Your assignment: Below are the entries; tally the lines holding the string "given" and give only that figure.

★ ★ ★

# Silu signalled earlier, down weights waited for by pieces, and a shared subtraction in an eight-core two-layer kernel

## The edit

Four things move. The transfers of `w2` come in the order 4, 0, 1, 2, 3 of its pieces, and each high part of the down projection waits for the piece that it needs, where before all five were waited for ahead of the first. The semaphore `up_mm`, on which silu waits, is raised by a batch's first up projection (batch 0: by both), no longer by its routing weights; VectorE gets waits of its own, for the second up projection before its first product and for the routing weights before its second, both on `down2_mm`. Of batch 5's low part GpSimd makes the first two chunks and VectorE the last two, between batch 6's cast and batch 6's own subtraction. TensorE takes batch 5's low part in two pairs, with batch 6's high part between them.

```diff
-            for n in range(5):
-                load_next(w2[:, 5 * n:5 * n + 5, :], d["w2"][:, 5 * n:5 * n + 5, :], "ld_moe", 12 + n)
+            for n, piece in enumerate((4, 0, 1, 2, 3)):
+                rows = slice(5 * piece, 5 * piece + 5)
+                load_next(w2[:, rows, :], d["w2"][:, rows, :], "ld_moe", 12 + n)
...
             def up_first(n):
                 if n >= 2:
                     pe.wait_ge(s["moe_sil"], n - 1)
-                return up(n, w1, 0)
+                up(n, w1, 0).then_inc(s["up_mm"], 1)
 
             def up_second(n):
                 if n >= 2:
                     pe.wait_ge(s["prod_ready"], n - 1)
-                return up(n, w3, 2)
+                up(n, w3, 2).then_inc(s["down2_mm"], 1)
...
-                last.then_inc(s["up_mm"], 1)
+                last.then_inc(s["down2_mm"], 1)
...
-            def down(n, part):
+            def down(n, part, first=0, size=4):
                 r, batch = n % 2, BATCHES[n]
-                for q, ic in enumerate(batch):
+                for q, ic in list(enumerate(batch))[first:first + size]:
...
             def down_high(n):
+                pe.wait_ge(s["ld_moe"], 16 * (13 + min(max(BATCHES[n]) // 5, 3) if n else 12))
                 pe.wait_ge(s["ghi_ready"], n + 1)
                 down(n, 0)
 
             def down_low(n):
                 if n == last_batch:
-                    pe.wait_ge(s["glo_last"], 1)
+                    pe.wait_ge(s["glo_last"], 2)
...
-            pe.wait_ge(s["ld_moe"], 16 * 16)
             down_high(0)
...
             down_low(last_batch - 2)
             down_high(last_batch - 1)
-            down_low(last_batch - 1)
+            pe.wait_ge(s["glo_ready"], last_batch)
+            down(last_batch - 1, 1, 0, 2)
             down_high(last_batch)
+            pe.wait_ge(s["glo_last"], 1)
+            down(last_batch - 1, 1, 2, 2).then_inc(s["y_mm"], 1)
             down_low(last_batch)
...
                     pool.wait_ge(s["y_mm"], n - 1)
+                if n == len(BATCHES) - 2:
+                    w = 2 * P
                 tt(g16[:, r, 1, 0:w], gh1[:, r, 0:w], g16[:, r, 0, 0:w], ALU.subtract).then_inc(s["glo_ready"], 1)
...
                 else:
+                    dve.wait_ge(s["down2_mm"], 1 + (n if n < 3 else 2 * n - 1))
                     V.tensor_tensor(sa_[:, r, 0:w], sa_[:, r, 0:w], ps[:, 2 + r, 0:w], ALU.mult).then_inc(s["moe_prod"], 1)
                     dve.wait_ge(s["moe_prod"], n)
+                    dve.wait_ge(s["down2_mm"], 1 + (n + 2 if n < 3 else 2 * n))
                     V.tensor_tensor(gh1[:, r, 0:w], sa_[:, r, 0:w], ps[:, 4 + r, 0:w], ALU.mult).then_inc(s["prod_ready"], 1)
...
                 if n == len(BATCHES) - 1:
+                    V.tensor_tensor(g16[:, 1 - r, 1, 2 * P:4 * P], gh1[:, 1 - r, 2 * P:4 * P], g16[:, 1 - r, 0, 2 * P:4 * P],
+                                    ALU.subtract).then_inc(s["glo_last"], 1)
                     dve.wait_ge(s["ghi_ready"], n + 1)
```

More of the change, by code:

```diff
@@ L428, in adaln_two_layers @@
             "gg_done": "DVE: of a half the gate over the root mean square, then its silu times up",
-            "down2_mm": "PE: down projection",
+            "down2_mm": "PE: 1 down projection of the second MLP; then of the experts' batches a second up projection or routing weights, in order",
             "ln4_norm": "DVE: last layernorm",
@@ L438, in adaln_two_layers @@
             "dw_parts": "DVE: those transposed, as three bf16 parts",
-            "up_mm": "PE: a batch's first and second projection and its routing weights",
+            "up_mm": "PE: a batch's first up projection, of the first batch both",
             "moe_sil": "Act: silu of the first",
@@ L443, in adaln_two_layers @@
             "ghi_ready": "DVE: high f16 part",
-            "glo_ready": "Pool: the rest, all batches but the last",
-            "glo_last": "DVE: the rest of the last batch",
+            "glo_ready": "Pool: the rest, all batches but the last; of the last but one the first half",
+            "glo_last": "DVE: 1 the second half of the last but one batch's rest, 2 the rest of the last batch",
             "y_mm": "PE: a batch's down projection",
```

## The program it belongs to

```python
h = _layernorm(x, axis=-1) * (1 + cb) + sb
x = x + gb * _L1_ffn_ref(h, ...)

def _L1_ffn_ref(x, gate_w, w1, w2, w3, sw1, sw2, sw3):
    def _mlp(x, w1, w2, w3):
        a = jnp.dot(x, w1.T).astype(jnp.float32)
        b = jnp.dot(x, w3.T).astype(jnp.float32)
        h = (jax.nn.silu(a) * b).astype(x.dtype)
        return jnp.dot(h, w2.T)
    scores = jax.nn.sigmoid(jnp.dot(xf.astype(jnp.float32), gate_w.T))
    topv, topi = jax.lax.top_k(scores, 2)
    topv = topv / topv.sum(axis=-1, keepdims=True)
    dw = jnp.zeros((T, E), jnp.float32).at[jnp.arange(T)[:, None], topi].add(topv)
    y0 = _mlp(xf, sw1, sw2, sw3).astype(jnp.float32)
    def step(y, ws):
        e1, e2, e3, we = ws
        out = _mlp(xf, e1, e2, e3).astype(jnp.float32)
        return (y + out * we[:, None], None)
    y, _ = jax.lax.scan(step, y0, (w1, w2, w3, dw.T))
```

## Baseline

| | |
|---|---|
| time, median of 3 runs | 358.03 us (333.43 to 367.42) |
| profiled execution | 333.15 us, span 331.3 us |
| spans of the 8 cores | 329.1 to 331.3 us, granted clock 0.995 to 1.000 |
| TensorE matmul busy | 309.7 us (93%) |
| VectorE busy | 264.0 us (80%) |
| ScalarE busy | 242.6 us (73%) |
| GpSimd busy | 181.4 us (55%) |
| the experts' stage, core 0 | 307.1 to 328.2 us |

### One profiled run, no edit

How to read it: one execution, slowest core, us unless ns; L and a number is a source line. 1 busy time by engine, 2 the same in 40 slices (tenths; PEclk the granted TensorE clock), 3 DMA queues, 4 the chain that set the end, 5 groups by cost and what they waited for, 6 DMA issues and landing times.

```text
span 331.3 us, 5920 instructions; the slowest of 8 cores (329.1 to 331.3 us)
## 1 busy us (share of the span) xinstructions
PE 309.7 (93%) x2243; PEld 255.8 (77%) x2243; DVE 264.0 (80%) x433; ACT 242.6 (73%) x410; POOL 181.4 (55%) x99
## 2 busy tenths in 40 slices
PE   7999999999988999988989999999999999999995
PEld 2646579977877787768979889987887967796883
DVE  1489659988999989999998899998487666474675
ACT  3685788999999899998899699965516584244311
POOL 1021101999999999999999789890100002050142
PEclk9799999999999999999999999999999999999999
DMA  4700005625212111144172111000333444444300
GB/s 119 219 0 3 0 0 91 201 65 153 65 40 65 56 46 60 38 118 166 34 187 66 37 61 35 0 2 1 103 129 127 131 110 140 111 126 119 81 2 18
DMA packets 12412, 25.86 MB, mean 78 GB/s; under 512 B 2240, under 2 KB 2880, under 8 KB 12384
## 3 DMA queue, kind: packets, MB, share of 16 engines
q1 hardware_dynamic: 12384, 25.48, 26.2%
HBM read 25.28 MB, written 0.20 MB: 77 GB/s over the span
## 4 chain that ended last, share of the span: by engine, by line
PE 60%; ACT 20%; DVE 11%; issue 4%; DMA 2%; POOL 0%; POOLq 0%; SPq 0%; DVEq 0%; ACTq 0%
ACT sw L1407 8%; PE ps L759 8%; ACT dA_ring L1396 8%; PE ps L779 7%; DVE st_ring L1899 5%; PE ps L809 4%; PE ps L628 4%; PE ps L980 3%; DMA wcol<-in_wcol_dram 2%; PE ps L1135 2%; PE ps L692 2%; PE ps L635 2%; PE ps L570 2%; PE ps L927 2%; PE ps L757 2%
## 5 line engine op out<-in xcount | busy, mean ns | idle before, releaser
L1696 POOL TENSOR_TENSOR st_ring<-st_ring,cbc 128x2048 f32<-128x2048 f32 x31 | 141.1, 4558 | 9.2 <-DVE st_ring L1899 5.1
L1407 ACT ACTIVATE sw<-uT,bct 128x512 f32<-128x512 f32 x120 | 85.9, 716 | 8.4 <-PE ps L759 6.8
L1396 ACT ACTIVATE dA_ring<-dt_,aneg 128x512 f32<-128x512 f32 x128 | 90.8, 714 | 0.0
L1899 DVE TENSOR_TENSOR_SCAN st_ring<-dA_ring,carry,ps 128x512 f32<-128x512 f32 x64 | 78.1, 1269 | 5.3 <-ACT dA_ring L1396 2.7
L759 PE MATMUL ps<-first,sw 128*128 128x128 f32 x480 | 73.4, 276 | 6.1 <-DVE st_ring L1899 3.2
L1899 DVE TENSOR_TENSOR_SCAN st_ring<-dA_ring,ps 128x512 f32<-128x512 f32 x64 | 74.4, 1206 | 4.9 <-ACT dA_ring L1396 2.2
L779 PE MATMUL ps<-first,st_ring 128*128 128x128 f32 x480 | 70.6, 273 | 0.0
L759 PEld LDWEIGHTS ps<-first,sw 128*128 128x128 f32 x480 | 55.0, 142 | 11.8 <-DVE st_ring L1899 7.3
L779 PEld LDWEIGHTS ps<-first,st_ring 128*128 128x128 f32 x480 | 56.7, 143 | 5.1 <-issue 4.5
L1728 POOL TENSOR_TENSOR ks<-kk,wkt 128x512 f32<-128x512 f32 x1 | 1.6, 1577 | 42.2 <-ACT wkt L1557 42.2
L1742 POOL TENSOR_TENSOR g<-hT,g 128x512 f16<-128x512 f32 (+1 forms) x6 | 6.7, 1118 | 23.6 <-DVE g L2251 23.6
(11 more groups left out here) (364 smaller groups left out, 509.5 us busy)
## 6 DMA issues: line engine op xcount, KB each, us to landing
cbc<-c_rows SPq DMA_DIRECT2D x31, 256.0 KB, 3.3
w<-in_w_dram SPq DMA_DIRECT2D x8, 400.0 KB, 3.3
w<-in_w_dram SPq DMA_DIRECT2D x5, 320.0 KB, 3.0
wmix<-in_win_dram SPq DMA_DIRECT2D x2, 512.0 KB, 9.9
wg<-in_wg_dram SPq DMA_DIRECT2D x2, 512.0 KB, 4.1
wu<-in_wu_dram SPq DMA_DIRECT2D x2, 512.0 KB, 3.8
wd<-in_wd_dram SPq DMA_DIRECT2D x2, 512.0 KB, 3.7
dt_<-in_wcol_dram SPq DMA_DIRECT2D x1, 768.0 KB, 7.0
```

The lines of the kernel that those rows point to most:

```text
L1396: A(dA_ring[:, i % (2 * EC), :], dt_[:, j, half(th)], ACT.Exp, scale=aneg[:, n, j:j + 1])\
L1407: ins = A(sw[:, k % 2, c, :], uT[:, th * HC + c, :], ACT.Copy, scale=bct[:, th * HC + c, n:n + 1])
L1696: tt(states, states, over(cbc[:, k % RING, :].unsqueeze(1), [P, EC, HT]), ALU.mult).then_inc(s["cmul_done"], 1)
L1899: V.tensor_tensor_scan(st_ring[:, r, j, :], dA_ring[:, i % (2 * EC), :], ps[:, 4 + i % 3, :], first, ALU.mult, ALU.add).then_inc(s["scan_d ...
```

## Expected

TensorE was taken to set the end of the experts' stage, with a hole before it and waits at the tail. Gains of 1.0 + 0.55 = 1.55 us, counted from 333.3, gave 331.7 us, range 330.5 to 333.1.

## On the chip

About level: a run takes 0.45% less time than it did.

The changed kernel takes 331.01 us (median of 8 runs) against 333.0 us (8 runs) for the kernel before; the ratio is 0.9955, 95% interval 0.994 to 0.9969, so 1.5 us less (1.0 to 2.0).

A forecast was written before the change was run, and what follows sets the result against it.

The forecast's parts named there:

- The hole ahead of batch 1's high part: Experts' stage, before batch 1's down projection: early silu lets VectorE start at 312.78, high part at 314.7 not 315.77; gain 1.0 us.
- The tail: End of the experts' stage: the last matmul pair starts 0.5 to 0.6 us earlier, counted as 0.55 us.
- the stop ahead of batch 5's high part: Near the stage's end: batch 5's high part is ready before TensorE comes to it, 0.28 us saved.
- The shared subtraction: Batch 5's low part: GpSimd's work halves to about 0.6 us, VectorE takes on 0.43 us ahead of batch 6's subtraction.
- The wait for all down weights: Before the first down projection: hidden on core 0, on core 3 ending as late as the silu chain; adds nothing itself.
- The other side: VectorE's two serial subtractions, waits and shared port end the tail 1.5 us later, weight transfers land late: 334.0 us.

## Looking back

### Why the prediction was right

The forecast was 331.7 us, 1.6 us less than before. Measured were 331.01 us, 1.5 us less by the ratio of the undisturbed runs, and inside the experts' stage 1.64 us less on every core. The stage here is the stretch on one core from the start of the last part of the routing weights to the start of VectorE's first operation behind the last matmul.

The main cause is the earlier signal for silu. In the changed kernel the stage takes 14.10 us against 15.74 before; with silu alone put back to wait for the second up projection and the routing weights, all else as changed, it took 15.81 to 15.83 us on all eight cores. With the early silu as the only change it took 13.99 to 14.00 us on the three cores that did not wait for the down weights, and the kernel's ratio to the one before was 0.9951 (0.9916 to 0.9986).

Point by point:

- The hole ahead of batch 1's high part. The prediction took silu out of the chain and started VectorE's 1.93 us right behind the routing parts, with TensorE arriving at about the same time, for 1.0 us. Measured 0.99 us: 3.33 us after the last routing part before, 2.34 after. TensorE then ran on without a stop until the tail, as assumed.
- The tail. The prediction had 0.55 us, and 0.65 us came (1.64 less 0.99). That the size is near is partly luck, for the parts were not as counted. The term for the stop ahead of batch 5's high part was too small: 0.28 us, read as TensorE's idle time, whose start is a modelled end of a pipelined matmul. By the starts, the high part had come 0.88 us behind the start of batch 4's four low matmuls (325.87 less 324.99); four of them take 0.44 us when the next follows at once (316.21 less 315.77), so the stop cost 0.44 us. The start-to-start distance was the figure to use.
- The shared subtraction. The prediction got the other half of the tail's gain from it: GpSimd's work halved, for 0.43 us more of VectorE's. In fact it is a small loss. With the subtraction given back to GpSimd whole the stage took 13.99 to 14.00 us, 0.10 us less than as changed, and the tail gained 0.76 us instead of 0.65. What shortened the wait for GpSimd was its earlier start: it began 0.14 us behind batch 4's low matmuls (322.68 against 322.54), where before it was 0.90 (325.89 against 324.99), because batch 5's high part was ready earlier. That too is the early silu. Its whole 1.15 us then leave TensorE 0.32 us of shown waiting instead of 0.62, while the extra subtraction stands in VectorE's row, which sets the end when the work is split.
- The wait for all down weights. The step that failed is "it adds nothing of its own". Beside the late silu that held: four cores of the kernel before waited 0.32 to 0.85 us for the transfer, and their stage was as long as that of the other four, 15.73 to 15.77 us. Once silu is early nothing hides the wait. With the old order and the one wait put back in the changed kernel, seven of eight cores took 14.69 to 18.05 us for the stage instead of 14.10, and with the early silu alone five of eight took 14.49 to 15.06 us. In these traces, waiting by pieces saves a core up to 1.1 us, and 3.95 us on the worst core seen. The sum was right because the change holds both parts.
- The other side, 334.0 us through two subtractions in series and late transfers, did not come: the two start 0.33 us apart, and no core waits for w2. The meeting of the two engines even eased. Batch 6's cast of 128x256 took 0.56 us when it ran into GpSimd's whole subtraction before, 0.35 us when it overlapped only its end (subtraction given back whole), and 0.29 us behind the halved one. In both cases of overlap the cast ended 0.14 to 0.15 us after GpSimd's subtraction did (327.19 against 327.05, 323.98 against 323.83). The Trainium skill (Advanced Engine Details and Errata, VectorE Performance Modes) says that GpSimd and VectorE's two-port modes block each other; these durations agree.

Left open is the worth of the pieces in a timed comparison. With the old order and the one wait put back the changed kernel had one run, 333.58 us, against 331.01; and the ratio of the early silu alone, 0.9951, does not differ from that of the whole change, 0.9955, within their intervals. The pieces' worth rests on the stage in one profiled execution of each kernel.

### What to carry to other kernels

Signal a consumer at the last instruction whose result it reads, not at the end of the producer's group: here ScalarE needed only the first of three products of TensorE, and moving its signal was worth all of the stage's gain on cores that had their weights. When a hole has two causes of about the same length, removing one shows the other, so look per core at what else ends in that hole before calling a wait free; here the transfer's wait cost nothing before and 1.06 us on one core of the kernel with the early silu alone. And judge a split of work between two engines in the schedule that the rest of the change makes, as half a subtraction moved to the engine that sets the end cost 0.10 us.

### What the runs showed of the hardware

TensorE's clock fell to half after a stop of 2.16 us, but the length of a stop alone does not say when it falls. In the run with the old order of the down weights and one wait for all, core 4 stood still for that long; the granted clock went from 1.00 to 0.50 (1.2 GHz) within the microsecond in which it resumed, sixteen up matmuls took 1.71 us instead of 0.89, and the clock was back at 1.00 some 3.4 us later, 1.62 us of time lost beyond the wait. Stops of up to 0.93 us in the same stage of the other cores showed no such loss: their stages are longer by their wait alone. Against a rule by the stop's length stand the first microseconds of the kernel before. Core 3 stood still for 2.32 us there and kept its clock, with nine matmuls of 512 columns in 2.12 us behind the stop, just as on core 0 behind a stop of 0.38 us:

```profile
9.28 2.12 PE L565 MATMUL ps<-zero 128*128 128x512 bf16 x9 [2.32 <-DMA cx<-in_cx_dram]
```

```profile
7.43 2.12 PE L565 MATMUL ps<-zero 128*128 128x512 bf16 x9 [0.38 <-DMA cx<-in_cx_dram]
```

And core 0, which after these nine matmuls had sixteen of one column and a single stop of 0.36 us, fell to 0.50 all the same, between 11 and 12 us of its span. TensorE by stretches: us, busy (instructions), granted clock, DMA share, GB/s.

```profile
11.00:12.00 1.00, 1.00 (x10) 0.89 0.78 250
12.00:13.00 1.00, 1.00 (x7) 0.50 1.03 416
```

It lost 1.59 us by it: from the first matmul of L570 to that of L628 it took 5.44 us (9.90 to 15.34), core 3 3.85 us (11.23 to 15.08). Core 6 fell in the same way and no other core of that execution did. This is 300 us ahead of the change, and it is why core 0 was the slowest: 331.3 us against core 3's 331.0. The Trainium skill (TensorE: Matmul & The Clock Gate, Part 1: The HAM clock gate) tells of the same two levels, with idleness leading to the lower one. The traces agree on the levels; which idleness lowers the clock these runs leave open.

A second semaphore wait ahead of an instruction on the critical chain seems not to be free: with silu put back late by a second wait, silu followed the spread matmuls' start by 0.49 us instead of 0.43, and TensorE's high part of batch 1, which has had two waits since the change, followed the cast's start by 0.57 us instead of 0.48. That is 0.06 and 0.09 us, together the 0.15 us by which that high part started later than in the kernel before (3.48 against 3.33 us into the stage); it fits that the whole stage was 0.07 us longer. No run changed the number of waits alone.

★ ★ ★

Written solution: 2